Requesting cell phone location information from wireless carriers has become a staple of criminal investigations, often without search warrants being sought. It's not clear how often legal requests for these records have been sent to Google and Apple, or whether the companies have required a judge's signature on a search warrant, the most privacy-protective approach, or settled for less.

The Android device ID can be tied to a person without a minimum of number-crunching, said Kamkar, a onetime hacker with a colorful past. Google can determine that "this is probably their home address because they're there at 3 a.m. every single day," he said. And "this is probably their work address because they're there between 9 a.m. and 5 p.m. every day."
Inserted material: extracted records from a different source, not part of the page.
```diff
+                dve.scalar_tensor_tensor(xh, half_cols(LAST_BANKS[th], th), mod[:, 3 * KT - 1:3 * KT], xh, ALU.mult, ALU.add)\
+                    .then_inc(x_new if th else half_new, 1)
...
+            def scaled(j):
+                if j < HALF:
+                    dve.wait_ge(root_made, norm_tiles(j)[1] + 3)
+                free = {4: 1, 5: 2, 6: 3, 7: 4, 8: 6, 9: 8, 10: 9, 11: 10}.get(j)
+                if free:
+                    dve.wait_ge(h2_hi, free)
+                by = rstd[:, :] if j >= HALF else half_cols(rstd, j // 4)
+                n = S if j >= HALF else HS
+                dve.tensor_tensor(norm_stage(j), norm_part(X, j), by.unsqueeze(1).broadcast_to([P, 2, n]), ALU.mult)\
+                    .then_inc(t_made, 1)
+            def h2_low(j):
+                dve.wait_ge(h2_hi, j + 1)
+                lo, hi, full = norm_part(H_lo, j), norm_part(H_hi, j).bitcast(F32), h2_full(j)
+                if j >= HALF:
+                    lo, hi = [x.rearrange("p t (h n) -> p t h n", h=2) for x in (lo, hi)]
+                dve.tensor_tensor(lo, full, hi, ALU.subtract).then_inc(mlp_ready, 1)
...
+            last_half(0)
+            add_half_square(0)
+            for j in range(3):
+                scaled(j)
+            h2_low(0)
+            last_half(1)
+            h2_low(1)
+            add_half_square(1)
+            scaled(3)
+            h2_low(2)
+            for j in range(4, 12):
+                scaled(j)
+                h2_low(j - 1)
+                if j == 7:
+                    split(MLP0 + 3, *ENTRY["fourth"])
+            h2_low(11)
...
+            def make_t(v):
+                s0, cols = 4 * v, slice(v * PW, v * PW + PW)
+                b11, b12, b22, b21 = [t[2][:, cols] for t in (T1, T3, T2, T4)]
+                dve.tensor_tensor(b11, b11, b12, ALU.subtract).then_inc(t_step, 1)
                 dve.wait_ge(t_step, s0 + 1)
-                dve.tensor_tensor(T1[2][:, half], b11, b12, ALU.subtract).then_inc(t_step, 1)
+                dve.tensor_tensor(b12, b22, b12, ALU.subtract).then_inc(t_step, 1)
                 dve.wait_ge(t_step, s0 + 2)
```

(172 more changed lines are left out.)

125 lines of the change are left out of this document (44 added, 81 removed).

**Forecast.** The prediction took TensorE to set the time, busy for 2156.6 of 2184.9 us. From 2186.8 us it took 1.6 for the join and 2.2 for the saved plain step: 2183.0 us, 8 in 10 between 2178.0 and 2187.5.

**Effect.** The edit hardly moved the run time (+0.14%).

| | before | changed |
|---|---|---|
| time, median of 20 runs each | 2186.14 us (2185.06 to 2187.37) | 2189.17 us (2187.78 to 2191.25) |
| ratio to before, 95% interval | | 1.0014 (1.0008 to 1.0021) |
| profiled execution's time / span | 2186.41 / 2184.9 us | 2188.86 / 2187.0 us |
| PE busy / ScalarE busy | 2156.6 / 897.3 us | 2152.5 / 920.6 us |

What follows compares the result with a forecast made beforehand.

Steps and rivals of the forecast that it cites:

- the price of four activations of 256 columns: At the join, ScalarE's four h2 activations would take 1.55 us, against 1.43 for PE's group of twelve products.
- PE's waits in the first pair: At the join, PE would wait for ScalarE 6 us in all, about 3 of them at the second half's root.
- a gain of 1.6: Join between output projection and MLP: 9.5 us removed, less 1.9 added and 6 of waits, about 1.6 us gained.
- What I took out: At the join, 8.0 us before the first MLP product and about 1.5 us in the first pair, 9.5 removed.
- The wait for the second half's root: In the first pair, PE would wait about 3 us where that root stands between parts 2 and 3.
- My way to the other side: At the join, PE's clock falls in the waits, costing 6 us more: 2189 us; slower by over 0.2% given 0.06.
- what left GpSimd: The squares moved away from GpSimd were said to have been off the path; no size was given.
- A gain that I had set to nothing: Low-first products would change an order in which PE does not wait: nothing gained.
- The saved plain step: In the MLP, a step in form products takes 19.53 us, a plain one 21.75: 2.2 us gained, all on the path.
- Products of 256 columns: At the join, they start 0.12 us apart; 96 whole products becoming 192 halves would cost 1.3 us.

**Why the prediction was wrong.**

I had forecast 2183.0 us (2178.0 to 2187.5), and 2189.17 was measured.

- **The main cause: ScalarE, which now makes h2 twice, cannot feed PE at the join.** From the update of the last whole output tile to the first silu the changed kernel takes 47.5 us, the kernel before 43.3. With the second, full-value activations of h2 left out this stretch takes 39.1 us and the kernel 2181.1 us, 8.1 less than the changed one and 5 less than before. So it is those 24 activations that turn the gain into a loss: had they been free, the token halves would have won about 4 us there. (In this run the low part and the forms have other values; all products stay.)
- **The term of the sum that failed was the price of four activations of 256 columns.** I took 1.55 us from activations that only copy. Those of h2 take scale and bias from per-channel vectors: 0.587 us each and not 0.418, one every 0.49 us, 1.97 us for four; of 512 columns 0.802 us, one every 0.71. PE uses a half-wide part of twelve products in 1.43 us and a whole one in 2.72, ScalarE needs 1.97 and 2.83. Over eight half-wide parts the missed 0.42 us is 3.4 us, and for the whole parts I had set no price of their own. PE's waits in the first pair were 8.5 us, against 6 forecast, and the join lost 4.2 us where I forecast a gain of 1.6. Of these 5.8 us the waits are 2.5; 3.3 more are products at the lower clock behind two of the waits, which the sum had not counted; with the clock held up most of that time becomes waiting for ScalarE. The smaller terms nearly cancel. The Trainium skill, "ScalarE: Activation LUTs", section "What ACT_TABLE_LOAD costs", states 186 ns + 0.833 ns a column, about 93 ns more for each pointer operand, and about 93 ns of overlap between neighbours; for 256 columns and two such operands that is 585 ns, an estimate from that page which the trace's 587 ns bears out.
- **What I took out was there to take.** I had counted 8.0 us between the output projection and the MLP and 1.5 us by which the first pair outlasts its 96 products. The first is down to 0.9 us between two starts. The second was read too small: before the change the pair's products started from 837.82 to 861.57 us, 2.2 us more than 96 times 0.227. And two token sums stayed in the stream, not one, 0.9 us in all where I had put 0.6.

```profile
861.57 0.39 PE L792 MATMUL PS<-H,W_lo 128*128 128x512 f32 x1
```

Even though police are tapping into the locations of mobile phones thousands of times a year by contacting AT&T, Verizon, and other carriers, the legal ground rules remain unclear, and federal privacy laws written a generation ago are ambiguous at best. The Obama Justice Department has claimed that no warrant is required for historical location information. (CNET was the first to report on warrantless cell tracking, in 2005.)
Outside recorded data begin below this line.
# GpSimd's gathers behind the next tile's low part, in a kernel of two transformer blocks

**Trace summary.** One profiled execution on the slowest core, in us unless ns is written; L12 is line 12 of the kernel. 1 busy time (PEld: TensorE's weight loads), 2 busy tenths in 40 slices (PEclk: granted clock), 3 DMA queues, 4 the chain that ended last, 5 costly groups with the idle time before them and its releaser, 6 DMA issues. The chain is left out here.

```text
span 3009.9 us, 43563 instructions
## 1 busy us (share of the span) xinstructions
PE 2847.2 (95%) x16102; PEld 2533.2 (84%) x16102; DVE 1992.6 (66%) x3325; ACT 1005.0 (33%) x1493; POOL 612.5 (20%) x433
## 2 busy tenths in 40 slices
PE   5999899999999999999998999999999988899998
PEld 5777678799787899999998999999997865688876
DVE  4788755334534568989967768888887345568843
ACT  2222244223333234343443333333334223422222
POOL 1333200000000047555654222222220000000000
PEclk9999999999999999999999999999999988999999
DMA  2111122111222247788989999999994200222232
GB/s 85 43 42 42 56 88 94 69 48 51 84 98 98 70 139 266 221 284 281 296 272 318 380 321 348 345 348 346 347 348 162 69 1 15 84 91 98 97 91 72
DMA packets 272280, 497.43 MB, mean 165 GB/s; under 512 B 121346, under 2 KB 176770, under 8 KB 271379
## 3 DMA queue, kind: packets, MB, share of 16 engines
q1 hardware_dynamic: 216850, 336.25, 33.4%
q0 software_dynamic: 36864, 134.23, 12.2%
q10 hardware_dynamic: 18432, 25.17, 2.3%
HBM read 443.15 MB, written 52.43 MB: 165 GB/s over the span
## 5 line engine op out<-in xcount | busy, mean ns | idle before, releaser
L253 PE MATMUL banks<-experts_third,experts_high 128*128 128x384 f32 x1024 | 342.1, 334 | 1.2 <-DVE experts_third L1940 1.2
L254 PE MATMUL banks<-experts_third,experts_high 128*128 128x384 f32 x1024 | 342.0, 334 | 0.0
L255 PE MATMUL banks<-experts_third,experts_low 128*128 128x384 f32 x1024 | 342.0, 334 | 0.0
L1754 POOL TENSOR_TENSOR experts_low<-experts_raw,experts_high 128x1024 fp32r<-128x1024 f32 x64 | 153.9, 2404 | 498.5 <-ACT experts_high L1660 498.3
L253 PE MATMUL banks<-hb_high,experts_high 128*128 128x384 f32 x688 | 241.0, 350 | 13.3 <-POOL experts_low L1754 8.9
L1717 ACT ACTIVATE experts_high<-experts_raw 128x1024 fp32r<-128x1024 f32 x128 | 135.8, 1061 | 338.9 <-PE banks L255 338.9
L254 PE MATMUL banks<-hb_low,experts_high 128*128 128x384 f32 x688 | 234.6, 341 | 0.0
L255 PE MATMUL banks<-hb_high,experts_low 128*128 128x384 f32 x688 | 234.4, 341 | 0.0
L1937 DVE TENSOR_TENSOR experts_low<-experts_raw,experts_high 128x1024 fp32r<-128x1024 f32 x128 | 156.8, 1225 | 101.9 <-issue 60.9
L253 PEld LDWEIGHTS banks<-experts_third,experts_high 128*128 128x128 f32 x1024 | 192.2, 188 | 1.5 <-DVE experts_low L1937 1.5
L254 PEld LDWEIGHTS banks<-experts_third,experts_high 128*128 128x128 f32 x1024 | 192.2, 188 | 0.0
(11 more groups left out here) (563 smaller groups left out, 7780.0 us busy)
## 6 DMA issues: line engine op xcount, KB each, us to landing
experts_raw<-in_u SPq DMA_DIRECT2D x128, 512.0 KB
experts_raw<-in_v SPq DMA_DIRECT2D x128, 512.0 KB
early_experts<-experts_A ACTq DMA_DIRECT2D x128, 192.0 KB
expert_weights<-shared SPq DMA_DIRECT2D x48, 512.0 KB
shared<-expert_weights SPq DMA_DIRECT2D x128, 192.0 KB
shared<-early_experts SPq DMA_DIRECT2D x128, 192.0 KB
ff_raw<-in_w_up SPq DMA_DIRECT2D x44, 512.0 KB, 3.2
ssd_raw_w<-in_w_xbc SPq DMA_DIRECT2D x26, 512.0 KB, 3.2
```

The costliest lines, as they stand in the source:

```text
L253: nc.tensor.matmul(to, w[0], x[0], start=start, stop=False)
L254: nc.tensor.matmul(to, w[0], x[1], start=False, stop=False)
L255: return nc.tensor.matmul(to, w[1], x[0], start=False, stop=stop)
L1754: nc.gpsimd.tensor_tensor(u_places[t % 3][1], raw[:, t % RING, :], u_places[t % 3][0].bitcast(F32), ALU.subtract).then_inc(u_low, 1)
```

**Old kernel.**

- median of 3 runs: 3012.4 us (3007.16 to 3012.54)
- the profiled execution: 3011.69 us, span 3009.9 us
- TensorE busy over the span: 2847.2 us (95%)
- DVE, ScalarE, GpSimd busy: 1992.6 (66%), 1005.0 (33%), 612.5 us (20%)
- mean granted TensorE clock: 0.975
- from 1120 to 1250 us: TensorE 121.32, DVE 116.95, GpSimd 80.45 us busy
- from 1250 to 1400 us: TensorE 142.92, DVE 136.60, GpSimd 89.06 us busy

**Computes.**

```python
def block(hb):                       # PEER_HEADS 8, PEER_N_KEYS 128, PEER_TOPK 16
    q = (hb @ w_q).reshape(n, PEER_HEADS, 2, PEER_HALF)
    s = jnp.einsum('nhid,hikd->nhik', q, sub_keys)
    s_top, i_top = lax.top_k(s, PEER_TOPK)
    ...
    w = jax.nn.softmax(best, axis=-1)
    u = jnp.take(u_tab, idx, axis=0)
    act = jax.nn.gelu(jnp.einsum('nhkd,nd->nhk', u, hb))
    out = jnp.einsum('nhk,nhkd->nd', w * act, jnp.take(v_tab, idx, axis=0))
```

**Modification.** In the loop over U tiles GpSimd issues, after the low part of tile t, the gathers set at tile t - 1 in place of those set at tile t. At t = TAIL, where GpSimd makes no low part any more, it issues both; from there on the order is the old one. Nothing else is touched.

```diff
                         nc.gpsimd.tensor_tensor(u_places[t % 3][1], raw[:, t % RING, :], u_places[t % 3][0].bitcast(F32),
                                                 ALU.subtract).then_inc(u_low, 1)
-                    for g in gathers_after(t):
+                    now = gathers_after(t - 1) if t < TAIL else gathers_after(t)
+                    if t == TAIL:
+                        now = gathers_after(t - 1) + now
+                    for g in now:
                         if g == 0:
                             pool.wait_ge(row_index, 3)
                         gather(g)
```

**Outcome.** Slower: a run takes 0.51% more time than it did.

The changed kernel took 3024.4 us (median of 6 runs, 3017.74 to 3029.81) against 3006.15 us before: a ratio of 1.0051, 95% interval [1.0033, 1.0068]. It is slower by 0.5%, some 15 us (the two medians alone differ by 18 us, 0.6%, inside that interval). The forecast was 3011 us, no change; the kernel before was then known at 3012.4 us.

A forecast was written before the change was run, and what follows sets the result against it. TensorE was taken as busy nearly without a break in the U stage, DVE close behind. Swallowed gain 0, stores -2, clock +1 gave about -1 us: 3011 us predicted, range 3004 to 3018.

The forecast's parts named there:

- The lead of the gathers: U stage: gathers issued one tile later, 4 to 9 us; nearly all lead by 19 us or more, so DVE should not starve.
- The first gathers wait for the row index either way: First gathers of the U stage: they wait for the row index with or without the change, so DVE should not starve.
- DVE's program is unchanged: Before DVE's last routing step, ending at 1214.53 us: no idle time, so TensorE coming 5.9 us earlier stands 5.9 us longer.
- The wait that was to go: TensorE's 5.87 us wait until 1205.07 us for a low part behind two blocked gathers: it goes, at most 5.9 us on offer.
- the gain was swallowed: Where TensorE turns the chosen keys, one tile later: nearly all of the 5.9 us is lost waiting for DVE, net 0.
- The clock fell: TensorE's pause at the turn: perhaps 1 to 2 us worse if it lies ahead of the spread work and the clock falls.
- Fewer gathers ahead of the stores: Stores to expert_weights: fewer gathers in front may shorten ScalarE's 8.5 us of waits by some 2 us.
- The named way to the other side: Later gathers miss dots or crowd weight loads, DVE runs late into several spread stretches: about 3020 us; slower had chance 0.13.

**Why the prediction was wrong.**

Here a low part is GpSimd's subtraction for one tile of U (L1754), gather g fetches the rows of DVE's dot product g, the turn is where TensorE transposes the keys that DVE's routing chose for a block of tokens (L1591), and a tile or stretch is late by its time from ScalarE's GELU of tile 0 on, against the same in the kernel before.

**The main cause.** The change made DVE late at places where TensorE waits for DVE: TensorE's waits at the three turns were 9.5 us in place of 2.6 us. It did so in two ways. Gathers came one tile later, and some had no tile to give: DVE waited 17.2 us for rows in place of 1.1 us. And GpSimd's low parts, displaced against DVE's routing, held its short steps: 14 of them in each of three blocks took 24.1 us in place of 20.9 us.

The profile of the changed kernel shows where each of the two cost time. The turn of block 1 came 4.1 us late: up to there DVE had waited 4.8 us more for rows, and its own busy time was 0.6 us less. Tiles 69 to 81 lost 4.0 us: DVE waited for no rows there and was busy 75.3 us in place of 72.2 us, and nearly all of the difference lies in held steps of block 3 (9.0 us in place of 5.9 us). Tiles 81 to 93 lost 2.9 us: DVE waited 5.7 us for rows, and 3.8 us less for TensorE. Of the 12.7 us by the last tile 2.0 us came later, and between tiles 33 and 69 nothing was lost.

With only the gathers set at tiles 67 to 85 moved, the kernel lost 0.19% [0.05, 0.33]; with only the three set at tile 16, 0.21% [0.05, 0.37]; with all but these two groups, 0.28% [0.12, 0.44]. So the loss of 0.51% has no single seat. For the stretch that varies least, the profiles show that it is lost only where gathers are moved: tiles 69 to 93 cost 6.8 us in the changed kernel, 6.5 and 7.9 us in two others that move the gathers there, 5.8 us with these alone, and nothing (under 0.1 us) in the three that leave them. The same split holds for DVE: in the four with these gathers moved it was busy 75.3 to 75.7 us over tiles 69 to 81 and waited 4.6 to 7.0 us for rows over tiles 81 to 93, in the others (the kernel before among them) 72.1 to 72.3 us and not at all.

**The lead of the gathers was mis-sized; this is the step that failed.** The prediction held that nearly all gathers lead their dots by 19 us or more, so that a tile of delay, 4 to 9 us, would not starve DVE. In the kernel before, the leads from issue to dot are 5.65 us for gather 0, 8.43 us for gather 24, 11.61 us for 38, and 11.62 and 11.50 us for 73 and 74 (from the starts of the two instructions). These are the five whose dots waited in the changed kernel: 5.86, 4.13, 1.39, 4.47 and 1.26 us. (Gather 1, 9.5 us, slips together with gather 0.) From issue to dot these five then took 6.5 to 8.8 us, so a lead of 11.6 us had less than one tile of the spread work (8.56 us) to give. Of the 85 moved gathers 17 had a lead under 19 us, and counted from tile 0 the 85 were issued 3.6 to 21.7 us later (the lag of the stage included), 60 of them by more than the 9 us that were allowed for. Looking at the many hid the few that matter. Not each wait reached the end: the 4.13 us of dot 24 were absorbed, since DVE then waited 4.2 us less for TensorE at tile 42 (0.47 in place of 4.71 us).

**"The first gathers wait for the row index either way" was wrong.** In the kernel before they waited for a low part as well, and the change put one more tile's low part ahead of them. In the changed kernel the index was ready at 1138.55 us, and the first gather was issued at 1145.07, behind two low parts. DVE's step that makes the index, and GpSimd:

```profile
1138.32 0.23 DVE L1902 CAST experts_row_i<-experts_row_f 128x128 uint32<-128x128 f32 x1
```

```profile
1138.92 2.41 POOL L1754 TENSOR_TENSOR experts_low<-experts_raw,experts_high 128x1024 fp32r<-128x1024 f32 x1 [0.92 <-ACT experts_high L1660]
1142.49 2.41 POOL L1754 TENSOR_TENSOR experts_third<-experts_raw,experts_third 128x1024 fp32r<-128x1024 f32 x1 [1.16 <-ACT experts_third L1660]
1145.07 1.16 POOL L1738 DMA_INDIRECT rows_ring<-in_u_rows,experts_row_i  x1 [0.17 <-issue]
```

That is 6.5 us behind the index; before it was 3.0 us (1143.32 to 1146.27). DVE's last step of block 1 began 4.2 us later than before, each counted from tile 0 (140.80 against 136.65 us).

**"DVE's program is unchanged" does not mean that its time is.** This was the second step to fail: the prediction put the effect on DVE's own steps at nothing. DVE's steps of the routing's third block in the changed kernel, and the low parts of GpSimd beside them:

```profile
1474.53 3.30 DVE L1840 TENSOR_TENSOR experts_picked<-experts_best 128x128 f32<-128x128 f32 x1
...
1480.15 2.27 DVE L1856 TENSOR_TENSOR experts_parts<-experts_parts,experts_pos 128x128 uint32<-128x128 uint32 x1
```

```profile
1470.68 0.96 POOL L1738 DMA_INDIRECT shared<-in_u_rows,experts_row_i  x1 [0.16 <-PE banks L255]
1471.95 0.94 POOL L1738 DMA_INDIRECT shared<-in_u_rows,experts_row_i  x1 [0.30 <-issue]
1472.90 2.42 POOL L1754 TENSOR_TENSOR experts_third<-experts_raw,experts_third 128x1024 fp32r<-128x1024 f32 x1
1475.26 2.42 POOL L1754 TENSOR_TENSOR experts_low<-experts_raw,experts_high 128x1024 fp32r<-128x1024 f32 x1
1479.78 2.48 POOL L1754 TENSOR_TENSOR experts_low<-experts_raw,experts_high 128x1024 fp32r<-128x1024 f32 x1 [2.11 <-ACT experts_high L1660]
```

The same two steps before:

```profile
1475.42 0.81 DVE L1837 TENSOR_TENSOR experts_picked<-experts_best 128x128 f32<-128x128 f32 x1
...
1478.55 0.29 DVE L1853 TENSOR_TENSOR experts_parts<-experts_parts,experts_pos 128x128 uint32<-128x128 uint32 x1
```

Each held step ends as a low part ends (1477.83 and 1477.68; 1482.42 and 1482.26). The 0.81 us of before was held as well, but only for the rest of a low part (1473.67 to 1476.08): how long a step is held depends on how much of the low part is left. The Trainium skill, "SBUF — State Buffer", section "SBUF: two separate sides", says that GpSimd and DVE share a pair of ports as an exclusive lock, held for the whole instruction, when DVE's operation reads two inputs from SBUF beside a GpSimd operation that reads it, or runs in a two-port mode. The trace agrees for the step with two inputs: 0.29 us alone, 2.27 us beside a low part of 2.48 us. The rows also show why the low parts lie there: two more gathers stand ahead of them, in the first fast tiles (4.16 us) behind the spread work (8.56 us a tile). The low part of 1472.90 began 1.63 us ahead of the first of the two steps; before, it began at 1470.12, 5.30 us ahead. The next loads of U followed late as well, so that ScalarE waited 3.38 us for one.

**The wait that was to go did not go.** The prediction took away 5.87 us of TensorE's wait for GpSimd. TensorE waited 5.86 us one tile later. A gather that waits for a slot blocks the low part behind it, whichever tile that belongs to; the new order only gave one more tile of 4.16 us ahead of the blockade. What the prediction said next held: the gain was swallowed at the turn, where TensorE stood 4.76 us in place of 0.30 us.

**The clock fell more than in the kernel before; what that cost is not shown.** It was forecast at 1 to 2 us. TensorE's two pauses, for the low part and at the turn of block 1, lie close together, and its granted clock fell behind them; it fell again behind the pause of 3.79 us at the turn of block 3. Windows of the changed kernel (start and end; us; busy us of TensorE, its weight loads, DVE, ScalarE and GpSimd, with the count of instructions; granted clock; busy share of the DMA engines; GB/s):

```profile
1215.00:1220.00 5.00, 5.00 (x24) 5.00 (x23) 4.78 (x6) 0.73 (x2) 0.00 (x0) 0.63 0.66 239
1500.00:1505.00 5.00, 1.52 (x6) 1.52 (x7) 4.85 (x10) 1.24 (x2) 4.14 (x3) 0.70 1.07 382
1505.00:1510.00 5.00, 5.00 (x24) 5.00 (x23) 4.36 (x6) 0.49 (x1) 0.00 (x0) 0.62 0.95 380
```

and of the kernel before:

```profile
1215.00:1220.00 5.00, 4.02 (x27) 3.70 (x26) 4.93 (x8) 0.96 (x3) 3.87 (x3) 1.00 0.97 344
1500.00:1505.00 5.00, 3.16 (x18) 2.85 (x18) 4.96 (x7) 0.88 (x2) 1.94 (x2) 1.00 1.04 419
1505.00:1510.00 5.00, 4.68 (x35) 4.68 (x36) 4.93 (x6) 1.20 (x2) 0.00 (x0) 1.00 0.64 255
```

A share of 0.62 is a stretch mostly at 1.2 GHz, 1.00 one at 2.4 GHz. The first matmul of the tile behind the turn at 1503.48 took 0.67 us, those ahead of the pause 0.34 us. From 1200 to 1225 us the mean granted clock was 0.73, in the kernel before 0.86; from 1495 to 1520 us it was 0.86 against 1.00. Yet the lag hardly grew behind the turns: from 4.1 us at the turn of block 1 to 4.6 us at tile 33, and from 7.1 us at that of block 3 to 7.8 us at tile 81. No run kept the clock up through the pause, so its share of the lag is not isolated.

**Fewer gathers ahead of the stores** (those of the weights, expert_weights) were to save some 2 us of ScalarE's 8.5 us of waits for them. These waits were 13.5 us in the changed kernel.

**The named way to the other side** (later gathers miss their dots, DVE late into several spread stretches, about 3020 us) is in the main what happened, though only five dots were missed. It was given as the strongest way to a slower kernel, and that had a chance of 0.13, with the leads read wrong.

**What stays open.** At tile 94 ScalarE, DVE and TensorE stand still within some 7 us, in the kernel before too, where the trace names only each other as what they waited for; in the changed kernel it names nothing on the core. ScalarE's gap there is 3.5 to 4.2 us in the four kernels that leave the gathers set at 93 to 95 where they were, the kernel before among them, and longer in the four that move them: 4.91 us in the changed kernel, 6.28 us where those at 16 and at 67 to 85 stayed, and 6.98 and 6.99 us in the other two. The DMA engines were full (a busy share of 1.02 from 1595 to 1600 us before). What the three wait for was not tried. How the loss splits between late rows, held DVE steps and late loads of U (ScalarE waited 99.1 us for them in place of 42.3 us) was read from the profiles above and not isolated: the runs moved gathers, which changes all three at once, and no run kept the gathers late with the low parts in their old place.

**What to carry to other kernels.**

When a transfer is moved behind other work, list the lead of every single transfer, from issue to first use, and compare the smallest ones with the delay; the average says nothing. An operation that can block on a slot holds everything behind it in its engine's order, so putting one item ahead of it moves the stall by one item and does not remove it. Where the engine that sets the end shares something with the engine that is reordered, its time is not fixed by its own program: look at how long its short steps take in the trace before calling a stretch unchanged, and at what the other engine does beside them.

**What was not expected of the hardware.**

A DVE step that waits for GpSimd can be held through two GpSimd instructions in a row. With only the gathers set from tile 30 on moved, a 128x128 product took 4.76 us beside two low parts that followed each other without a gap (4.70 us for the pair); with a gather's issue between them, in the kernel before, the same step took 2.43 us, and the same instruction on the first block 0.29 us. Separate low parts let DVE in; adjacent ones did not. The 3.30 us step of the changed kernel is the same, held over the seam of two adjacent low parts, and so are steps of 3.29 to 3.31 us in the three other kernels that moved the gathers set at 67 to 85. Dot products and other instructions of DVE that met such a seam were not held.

"I think it's important that people know what's happening" inside their phones, Kamkar said.

Like iOS devices, Android phones do collect location information in a local file. But they seem to erase it relatively quickly instead of saving it forever. Swedish programer Magnus Eriksson has highlighted a portion of the Android source code suggesting a maximum of 50 cell tower locations are retained, which a source close to Google indicates is correct.
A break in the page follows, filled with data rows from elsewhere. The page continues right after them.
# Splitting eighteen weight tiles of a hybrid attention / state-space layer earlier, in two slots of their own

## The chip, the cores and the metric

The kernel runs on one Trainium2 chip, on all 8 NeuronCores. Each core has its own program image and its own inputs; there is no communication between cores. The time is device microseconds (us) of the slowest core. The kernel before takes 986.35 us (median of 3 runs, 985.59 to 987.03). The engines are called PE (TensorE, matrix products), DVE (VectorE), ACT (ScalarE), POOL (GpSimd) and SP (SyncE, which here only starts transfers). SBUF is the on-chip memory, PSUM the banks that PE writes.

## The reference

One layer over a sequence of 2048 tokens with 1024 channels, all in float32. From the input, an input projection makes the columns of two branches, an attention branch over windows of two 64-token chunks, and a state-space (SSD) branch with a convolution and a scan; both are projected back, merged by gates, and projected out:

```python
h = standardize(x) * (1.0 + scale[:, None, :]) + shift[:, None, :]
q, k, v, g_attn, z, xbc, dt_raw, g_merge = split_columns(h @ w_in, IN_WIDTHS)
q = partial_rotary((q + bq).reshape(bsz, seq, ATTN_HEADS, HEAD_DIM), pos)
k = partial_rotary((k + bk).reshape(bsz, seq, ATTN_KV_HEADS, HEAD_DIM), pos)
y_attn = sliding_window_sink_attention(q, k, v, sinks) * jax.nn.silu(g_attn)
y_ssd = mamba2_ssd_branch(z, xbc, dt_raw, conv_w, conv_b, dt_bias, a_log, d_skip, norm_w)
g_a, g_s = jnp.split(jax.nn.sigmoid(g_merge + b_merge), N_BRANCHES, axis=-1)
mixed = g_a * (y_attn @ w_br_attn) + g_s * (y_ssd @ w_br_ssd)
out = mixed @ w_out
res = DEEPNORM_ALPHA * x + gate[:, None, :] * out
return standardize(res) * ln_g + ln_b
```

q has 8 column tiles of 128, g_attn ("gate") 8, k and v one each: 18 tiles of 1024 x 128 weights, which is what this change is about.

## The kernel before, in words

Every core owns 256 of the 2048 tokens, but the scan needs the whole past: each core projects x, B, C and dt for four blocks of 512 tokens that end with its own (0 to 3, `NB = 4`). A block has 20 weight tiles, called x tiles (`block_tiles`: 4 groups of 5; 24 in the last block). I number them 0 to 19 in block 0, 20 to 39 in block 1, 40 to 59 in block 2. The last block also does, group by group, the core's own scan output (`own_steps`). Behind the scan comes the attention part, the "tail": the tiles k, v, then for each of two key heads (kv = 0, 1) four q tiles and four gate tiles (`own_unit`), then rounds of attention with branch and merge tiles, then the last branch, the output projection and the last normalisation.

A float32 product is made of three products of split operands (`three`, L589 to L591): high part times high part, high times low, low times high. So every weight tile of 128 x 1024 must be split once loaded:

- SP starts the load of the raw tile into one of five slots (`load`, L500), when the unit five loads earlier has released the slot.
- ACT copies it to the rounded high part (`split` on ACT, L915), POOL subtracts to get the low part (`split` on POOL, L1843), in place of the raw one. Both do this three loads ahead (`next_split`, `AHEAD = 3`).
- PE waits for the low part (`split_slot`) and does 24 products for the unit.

Here are the questions, still unanswered, that CNET posed to Google this afternoon:

I've been looking into this a bit more. It appears that Android phones send an HTTP POST data packet to Google, specifically this URL: http://www.google.com/loc/m/api

Included in the POST packet are a series of strings, including:
- carrier name
- time packet was sent, down to the millisecond
- MAC address, name, signal strength of the Wi-Fi network in use
- MAC address, name, signal strength for other visible Wi-Fi networks
- lat/long GPS coordinates of the phone
- other lat/long pairs and times associated with them (showing motion)
- Two 16-byte strings that are uniquely tied to that Android device

The last field is the important one. It doesn't include a name or phone number, but it is traceable to a specific user. If I'm at a certain home address every evening, and at a certain work address every day from 9 a.m.-5 p.m., it's pretty clear who I am.

So my questions are:

- Why doesn't Google randomize those two 16-byte strings (let's call them the device ID) on an hourly or daily basis?
- Given a street address or pair of GPS coordinates, is Google able to produce the complete location logs associated with that device ID, if legally required to do so?
- Given a device ID, is Google able to produce the complete location logs associated with it, if legally required to do so?
- Given a MAC address of an access point, is Google able to produce the device IDs and location data associated with it, if legally required to do so?
- How long are these location logs and device ID logs kept?
- If they are partially anonymized after a certain time, how is that done, and can those records be restored from a backup if Google is legally required to do so?
- How many law enforcement requests or forms of compulsory process have you received for access to any portion of this database?
- Why have you assembled this location and device ID database? My current theory is that it shows traffic on Google Maps where street data would be otherwise unavailable (a very useful feature, but one that doesn't appear to require keeping fixed device IDs).
- How are the device ID strings calculated?
- Did Alma Whitten approve this form of device ID logging? If not, what internal process did you use to vet any possible privacy concerns?
- If Google knows that a Gmail user is connecting from a home network IP address every evening, it would be trivial to link that with an Android phone's device ID that also connects via that IP address. Does Google do that?
- Does Android store only a maximum of 50 cell records and 200 Wi-Fi records?

Disclosure: Declan McCullagh is married to a Google employee not involved in this issue.